Tobin argues that because everything went so well, clubs across the Premier League know that they must be equally well-prepared if a similar incident happens at their stadium or their training ground.
Clubs, he said, now have extremely thorough emergency plans to include everything from how to ensure that ambulances can get out of a stadium to who knows where the key is for the gate to allow an ambulance to access a training ground.
"All these little bits and pieces are all in place and I'm not entirely sure they were in place before," Tobin said. "It set the bar so high in terms of what is possible that anything less than that would be considered a failure."
Of course, the vast majority of athletes with undiagnosed heart conditions will not have the good fortune of being treated by Premier League doctors who routinely practice treating cardiac arrests.
"Most people aren't so successful," Millar said. "The Football Association has a plan for what to do if this should happen. But if there's no bystander CPR or there's no early defibrillation, then the outcomes are much, much worse."
Tobin and Muamba still get coffee together, every once in awhile. The now-retired player has called Tobin, Deaner and two others his "guardian angels" for saving his life.
Muamba has a pacemaker and sometimes has short-term memory problems, "but there's no way anybody would notice unless you knew Fab incredibly well," said Tobin, who is now the club doctor for Fleetwood Town. "You wouldn't, in normal conversation, notice that he is any different from the Fab beforehand." Muamba did not respond to multiple interview requests for this story.
Ever the jokester, when he and Tobin meet up, Muamba likes to blame the doctor for any issues that have sprung up.
"He just gives me a hard time about everything, like how his memory issues are my fault because I didn't do my compressions well enough," Tobin said.
Tobin knows it's all in jest. He's just happy to see his friend alive and in such good health. Muamba graduated from Staffordshire University with a degree in sports journalism in 2015.
Tobin also realizes that he will probably never be in a situation that can top what he experienced five years ago.
"Having achieved that and been part of that, you never really feel driven in football to do much more than that, to be honest," Tobin said. "I got a letter from a cardiology professor who specializes in cardiac arrest resuscitation and he wrote to say that in all his career he's never heard, let alone seen anyone with a down time that long come back—not even close.
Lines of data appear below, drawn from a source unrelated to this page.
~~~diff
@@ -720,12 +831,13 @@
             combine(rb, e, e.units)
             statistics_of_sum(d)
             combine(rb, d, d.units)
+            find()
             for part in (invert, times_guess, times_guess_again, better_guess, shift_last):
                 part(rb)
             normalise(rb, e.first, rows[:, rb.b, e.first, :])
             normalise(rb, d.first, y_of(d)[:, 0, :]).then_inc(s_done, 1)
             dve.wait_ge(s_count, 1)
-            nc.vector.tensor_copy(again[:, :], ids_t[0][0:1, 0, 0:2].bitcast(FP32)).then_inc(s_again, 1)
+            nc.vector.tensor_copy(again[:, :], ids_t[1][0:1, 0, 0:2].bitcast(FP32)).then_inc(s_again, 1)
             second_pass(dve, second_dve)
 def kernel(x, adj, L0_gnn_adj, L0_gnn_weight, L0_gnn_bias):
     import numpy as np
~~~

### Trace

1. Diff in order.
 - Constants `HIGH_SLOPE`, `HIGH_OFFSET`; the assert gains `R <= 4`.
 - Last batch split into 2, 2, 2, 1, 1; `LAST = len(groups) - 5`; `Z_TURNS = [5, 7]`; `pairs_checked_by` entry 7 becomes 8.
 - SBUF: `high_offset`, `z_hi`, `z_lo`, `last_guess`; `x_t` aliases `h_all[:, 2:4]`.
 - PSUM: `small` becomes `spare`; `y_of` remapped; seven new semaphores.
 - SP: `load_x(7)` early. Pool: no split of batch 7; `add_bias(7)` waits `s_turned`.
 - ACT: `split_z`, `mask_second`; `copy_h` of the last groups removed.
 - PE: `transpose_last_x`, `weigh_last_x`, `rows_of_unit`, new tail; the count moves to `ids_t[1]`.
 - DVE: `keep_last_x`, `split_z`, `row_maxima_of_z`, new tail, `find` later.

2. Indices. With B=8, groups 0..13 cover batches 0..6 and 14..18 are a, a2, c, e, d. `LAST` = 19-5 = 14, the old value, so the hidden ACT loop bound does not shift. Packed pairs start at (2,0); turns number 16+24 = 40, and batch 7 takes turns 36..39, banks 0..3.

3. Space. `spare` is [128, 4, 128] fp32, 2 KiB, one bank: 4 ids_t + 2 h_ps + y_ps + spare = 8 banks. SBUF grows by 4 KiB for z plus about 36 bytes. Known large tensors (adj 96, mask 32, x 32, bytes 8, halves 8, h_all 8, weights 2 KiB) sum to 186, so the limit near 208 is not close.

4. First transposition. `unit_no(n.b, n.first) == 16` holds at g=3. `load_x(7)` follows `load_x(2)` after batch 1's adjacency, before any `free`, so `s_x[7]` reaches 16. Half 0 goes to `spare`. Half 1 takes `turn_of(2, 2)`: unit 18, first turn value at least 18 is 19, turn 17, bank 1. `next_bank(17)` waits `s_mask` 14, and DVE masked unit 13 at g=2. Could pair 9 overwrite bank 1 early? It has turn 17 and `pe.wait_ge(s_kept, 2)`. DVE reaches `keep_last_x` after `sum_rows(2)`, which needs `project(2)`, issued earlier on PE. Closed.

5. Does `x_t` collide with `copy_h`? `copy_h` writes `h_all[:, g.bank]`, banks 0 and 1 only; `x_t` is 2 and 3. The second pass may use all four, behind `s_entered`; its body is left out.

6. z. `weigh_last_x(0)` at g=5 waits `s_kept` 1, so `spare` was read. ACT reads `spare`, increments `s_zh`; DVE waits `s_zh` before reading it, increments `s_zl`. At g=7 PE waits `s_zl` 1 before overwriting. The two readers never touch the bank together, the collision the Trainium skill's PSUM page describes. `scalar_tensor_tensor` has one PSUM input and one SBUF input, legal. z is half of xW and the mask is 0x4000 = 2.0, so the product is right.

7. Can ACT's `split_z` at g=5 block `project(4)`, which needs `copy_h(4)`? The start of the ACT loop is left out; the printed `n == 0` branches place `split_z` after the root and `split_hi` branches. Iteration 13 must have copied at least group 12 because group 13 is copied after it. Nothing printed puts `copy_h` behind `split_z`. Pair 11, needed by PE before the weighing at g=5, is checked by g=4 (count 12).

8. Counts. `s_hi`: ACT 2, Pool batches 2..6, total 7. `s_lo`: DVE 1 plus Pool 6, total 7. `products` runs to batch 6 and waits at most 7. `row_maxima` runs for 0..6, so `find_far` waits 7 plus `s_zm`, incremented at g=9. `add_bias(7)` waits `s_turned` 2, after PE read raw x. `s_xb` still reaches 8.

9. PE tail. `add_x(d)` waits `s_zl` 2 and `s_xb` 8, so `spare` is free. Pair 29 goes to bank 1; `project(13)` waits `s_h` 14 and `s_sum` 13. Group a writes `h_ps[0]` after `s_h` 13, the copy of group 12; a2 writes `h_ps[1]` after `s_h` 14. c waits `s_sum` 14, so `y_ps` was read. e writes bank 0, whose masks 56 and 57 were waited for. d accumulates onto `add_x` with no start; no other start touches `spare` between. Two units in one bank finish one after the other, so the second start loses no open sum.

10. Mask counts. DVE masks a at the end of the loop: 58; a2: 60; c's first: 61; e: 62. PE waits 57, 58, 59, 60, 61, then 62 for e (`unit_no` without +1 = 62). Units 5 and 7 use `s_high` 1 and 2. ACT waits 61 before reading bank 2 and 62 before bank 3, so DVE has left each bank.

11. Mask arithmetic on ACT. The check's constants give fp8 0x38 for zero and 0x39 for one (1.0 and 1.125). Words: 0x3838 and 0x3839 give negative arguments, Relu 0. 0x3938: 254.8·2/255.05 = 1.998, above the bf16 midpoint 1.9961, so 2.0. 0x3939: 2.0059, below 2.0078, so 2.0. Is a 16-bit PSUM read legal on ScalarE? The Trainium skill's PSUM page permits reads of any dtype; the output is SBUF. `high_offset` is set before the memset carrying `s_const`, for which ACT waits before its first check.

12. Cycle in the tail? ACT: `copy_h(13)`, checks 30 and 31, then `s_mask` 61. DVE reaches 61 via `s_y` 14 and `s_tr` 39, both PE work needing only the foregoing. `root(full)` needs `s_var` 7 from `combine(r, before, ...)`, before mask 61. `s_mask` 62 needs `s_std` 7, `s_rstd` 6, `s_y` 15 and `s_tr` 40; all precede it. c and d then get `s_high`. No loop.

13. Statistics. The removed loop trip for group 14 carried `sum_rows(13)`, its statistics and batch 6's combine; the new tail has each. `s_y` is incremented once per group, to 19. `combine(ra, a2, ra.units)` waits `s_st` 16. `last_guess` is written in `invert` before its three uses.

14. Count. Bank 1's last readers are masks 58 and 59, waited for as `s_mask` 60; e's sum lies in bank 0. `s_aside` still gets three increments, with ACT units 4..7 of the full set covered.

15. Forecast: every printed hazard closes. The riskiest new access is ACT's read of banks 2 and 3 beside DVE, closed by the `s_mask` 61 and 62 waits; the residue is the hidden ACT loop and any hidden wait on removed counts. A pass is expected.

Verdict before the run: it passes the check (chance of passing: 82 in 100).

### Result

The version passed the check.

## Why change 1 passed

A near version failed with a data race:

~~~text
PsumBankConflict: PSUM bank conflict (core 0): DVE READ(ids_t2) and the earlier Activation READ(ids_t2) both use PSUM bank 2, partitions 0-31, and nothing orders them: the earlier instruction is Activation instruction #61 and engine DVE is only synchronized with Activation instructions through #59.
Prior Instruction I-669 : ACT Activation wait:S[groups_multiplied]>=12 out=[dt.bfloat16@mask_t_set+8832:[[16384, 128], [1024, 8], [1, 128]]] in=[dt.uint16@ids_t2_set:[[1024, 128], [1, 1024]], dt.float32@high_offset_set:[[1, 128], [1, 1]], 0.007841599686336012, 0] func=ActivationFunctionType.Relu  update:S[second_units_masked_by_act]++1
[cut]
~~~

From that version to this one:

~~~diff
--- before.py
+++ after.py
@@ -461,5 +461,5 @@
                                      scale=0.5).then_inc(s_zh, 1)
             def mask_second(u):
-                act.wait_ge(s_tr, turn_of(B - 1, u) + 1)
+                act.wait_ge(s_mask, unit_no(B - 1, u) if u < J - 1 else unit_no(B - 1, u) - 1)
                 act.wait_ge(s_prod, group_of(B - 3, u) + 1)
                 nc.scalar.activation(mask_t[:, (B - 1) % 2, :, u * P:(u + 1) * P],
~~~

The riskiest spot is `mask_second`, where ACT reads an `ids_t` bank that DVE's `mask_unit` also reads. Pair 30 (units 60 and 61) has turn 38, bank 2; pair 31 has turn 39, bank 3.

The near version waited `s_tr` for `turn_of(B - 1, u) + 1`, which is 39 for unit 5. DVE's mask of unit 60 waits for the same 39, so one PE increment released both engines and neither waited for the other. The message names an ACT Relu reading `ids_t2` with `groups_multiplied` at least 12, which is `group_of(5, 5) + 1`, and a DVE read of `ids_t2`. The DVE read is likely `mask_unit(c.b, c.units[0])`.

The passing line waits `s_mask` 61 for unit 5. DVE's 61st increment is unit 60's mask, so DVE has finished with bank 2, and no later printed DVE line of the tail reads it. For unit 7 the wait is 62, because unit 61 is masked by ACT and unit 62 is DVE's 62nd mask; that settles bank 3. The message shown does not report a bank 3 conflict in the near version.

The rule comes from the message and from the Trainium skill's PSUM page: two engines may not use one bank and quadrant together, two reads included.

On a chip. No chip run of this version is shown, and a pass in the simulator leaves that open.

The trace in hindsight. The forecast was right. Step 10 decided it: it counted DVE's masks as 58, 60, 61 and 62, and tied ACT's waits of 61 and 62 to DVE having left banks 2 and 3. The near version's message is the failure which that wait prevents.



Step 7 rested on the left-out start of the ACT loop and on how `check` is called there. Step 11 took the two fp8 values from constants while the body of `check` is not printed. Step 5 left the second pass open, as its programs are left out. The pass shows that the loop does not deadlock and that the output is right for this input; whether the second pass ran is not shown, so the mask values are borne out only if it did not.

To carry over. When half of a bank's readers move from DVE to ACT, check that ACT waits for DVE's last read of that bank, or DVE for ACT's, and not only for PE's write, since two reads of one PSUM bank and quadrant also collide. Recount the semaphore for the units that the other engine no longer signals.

That's the thing that often gets me: the coincidence between probably the most public cardiac arrest in sporting history and also the one with the most fairytale outcome. The coincidence of that is too much for anyone to believe."
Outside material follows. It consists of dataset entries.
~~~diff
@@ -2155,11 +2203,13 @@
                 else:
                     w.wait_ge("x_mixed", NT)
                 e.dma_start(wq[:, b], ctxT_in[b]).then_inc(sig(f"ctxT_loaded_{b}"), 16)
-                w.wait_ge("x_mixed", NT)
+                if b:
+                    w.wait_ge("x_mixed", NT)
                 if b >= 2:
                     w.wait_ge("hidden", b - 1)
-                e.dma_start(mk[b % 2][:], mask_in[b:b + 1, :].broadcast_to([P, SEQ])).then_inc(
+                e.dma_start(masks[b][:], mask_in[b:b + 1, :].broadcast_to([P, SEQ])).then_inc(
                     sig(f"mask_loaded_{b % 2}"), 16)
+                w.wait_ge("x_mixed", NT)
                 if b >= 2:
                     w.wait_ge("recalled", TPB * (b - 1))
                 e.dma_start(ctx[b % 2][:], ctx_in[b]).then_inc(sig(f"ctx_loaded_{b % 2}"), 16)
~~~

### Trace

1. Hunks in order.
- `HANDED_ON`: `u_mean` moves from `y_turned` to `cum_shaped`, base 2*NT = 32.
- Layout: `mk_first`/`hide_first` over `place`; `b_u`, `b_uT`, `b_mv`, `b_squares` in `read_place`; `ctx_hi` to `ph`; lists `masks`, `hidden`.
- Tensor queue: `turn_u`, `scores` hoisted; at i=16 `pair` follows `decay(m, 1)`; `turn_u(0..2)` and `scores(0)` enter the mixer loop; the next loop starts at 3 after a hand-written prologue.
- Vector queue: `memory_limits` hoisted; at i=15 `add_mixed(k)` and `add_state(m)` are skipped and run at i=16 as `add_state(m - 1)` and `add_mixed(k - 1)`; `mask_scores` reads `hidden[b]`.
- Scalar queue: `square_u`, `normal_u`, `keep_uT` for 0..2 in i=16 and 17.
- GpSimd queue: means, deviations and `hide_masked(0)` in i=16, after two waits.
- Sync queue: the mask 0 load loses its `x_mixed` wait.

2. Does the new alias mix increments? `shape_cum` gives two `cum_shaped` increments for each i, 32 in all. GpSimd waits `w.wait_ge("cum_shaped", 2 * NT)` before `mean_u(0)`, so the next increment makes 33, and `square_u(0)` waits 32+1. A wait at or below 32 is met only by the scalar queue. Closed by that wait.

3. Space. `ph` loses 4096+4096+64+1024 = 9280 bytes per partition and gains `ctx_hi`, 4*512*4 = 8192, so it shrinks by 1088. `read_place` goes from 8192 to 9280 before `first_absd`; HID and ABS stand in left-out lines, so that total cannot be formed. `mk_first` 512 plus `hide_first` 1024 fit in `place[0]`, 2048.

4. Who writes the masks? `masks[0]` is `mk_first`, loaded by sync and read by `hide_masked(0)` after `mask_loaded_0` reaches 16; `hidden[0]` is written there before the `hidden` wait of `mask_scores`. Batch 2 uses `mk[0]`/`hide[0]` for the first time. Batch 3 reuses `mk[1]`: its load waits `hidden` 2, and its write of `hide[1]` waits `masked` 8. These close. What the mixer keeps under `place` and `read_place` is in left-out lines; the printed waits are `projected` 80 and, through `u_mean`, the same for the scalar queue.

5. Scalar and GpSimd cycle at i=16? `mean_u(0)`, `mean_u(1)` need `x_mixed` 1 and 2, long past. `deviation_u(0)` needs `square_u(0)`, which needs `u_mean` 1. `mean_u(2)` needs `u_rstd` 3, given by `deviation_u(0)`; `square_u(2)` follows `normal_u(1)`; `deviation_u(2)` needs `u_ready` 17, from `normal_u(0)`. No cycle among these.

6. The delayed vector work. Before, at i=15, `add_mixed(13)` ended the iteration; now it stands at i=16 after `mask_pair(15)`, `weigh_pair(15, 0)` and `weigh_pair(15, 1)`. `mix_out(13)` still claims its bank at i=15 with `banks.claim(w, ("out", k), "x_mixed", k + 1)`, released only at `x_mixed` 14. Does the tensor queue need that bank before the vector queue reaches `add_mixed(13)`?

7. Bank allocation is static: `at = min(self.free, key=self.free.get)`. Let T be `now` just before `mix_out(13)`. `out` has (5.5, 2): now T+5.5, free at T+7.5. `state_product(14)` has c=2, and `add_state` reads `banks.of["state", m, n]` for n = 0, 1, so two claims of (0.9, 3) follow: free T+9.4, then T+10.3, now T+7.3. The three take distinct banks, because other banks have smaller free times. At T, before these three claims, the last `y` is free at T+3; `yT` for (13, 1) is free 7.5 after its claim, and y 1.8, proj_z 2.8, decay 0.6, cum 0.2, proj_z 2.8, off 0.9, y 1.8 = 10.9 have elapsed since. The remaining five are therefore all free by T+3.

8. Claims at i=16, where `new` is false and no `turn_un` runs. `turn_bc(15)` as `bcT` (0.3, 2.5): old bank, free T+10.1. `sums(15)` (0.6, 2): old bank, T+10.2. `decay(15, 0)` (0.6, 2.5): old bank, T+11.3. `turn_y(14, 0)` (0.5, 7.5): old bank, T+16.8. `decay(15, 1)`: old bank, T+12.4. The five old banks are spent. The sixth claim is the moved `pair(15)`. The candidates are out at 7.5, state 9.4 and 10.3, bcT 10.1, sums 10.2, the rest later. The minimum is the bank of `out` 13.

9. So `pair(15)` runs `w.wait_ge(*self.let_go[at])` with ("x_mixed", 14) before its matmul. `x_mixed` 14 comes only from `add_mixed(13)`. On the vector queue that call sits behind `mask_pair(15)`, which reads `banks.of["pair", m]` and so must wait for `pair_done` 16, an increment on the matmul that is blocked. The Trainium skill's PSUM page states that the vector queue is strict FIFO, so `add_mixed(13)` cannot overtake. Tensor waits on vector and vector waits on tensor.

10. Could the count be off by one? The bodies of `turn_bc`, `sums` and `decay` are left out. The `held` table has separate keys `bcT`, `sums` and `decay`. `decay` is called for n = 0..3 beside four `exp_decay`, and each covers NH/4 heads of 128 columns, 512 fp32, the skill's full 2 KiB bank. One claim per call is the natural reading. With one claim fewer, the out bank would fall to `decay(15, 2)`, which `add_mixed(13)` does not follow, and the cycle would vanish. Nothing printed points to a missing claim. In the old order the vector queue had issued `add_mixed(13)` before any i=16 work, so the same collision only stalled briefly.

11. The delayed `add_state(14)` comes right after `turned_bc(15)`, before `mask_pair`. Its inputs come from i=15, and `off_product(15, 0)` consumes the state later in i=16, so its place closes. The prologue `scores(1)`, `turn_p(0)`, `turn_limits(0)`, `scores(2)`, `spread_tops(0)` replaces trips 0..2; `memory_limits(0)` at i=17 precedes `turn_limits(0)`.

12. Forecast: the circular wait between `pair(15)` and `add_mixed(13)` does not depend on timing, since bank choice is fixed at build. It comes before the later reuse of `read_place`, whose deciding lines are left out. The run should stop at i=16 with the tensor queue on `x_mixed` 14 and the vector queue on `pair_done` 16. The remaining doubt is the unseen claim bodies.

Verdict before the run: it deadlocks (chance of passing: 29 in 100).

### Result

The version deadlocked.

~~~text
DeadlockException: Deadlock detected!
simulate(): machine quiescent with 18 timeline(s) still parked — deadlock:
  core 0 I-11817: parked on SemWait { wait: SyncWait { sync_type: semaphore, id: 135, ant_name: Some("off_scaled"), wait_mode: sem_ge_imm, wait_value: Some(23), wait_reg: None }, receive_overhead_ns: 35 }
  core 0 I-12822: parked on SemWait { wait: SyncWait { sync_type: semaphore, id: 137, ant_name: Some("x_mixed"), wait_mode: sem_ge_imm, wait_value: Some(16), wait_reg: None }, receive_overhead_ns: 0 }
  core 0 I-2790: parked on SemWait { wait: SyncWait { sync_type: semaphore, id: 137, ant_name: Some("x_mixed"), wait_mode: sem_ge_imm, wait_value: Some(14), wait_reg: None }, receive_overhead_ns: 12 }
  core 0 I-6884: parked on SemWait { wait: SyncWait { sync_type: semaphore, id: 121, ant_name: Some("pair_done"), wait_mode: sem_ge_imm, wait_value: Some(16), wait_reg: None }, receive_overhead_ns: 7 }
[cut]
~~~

About six months after collapsing, Muamba returned to White Hart Lane during halftime of a Europa League match. The crowd gave him a roaring ovation, including Alan O'Brien, the fan who had brought his two boys to that March match against Bolton. Only the elder son had accompanied his father this time, but the game served as "closure," O'Brien said, for the two of them. They had seen him fall and were now witnessing his return.
With the crowd continuing to cheer his name, Muamba tearfully walked out to the part of the field where his heart had stopped. The crowd directed him as he made his way.
"He would point and the crowd would say, 'More this way, more this way,'" O'Brien recalled.
Muamba didn't remember precisely where he fell. But Spurs fans will never forget.